- Antonio Clareti Pereira*
- PhD in Chemical Engineering São Paulo University – USP Belo Horizonte – MG – Brazil
- DOI: 10.5281/zenodo.20357561
Co-precipitation is a major challenge in hydrometallurgical processing because it directly affects metal recovery, product purity, reagent consumption, solid–liquid separation, and environmental performance. Although precipitation reactions are widely used for impurity removal and selective metal recovery, co-precipitation phenomena remain insufficiently understood due to the complex interactions between thermodynamic, kinetic, hydrodynamic, and interfacial parameters. This critical review examines how physicochemical variables—including pH, supersaturation, redox potential, temperature, ionic strength, solution composition, and colloidal effects—govern the mechanisms of adsorption, structural incorporation, occlusion, and gel-mediated entrapment in multicomponent hydrometallurgical systems. The review further evaluates the influence of operational factors, including mixing intensity, residence time, reagent addition strategy, and reactor design, on precipitation selectivity and process stability.
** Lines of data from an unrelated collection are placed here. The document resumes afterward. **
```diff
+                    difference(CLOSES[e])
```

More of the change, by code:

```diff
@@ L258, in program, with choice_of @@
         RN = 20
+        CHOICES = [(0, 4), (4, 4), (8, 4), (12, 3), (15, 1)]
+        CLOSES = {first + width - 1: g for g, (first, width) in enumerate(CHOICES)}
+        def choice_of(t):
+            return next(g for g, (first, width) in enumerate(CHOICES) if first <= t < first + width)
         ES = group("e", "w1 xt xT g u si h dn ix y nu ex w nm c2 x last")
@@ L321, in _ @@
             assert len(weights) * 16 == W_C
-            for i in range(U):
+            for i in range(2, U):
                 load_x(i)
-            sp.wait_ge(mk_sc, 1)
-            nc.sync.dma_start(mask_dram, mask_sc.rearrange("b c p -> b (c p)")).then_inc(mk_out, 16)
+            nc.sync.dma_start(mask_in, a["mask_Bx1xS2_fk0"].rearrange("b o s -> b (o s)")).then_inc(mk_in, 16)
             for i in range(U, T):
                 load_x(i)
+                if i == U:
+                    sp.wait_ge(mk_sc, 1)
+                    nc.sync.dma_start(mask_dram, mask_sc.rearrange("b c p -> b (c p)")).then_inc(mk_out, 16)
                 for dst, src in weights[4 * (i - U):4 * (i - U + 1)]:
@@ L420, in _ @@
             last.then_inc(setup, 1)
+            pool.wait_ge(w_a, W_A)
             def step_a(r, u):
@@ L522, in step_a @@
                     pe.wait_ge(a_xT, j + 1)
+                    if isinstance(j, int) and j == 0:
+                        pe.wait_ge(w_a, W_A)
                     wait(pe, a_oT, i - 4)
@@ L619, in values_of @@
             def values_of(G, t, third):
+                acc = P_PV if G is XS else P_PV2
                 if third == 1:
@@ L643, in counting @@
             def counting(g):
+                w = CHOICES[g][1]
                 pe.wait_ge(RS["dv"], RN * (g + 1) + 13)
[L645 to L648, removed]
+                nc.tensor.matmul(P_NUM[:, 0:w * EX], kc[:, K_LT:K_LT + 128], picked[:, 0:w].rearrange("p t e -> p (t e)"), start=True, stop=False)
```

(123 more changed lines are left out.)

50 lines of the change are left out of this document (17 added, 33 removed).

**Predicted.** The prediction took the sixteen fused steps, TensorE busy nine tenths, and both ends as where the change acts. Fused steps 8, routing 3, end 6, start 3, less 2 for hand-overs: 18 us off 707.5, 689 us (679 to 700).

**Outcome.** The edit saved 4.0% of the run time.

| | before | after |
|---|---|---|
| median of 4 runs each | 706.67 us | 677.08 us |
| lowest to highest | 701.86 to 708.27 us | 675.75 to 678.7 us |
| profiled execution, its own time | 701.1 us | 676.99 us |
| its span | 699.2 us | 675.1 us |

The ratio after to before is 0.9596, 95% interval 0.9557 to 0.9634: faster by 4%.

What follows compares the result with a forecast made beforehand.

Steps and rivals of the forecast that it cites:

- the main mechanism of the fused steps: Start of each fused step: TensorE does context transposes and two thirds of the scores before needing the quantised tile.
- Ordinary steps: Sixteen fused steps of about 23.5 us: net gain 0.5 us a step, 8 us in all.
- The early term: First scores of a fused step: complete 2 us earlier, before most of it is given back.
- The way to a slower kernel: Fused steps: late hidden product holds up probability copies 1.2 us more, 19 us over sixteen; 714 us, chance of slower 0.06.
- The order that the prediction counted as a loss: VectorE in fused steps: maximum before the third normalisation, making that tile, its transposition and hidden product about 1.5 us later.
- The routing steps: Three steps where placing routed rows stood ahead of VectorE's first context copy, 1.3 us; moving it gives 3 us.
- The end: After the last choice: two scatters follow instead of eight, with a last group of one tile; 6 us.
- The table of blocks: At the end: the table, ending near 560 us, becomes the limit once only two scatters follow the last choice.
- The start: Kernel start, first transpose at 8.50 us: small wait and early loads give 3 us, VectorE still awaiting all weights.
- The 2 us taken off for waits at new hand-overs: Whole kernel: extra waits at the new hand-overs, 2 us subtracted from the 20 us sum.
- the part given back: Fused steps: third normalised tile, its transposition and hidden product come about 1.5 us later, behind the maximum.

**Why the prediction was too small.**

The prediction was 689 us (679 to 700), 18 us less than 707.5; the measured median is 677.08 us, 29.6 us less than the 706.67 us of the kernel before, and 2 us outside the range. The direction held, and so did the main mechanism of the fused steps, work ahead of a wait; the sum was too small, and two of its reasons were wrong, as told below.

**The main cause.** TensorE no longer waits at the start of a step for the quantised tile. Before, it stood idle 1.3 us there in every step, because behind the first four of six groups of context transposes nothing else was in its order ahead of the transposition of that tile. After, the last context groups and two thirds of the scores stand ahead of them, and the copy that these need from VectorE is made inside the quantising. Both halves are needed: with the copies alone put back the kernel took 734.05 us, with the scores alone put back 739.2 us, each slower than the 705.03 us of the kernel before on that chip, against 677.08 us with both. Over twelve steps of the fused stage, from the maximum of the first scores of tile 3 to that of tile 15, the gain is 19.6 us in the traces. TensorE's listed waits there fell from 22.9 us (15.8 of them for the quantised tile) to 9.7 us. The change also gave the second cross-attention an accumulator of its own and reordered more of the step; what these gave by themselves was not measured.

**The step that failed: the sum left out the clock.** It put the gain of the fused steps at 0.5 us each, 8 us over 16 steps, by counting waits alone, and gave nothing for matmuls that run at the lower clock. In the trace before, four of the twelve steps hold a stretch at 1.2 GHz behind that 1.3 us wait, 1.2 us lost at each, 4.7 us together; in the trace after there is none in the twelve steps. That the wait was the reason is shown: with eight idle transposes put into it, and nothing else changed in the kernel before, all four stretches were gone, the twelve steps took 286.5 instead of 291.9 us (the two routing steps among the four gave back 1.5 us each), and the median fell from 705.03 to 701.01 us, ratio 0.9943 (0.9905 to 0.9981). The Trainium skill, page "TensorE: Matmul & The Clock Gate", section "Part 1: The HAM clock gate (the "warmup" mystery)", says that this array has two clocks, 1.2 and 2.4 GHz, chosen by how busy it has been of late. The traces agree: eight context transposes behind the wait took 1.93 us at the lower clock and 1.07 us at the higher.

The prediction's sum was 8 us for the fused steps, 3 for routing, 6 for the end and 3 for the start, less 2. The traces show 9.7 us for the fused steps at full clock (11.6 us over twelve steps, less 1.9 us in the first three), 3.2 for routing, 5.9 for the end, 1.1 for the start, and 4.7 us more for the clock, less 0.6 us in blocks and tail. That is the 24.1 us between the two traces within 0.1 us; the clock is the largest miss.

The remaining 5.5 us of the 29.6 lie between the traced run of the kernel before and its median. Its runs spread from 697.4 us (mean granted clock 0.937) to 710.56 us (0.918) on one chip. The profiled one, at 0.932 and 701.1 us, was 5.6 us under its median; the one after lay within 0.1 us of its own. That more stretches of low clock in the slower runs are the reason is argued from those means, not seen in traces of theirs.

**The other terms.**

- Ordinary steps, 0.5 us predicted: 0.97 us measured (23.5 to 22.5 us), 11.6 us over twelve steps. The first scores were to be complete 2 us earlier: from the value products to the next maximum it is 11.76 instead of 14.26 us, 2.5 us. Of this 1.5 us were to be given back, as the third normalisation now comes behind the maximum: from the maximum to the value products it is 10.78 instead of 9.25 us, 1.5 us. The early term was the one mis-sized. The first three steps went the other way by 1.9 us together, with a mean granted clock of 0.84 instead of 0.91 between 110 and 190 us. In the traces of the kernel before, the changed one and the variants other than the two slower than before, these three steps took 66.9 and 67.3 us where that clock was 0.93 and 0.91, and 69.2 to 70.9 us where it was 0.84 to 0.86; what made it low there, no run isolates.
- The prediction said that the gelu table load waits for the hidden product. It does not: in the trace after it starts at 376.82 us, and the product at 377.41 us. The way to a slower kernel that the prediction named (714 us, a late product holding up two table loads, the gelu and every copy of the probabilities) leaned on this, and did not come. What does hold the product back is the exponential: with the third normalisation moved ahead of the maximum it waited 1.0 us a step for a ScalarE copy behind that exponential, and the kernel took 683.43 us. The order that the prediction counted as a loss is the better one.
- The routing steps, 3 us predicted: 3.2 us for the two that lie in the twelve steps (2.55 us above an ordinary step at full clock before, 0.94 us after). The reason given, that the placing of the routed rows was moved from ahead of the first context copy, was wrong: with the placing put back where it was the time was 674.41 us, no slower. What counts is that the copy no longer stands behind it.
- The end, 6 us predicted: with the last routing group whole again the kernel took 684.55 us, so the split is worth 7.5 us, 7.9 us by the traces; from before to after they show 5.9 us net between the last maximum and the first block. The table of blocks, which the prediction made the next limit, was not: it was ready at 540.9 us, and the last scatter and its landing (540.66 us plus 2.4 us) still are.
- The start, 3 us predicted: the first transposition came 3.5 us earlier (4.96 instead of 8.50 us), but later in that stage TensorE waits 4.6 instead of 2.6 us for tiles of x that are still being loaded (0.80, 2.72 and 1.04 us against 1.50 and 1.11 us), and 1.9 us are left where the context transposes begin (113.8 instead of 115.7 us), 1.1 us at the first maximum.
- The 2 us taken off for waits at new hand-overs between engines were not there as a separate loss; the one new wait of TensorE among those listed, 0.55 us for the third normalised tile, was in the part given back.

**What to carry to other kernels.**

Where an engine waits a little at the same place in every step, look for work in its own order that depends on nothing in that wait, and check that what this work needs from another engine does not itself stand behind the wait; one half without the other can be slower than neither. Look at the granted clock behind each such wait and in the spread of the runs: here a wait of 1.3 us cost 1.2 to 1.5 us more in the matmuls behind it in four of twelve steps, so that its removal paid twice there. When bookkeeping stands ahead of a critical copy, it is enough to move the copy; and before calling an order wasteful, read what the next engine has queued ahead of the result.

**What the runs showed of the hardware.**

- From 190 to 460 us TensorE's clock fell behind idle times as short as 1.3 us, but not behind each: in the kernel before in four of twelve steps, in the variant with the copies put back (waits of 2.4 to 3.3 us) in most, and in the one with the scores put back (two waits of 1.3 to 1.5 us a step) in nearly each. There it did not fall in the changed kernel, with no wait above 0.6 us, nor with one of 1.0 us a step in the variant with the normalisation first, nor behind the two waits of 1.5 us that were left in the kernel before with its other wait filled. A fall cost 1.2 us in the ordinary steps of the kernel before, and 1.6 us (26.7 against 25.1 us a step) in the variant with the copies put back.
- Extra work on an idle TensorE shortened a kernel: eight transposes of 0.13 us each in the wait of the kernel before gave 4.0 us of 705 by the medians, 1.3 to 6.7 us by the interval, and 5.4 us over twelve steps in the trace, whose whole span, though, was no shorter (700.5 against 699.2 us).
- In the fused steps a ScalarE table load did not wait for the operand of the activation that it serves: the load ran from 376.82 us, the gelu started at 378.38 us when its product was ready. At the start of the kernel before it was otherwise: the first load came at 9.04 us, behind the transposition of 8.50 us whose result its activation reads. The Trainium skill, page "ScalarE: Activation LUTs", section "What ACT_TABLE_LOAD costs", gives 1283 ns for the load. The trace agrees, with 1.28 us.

Industrial case studies of zinc, nickel, copper, rare earth, and battery recycling systems are critically analyzed alongside the technology readiness level (TRL) of conventional and emerging control strategies. The analysis demonstrates that effective co-precipitation control requires integrated process design rather than isolated parameter optimization. Current limitations in predictive modeling, real-time monitoring, and industrial multivariable control are identified as key barriers for the development of selective and sustainable hydrometallurgical processes.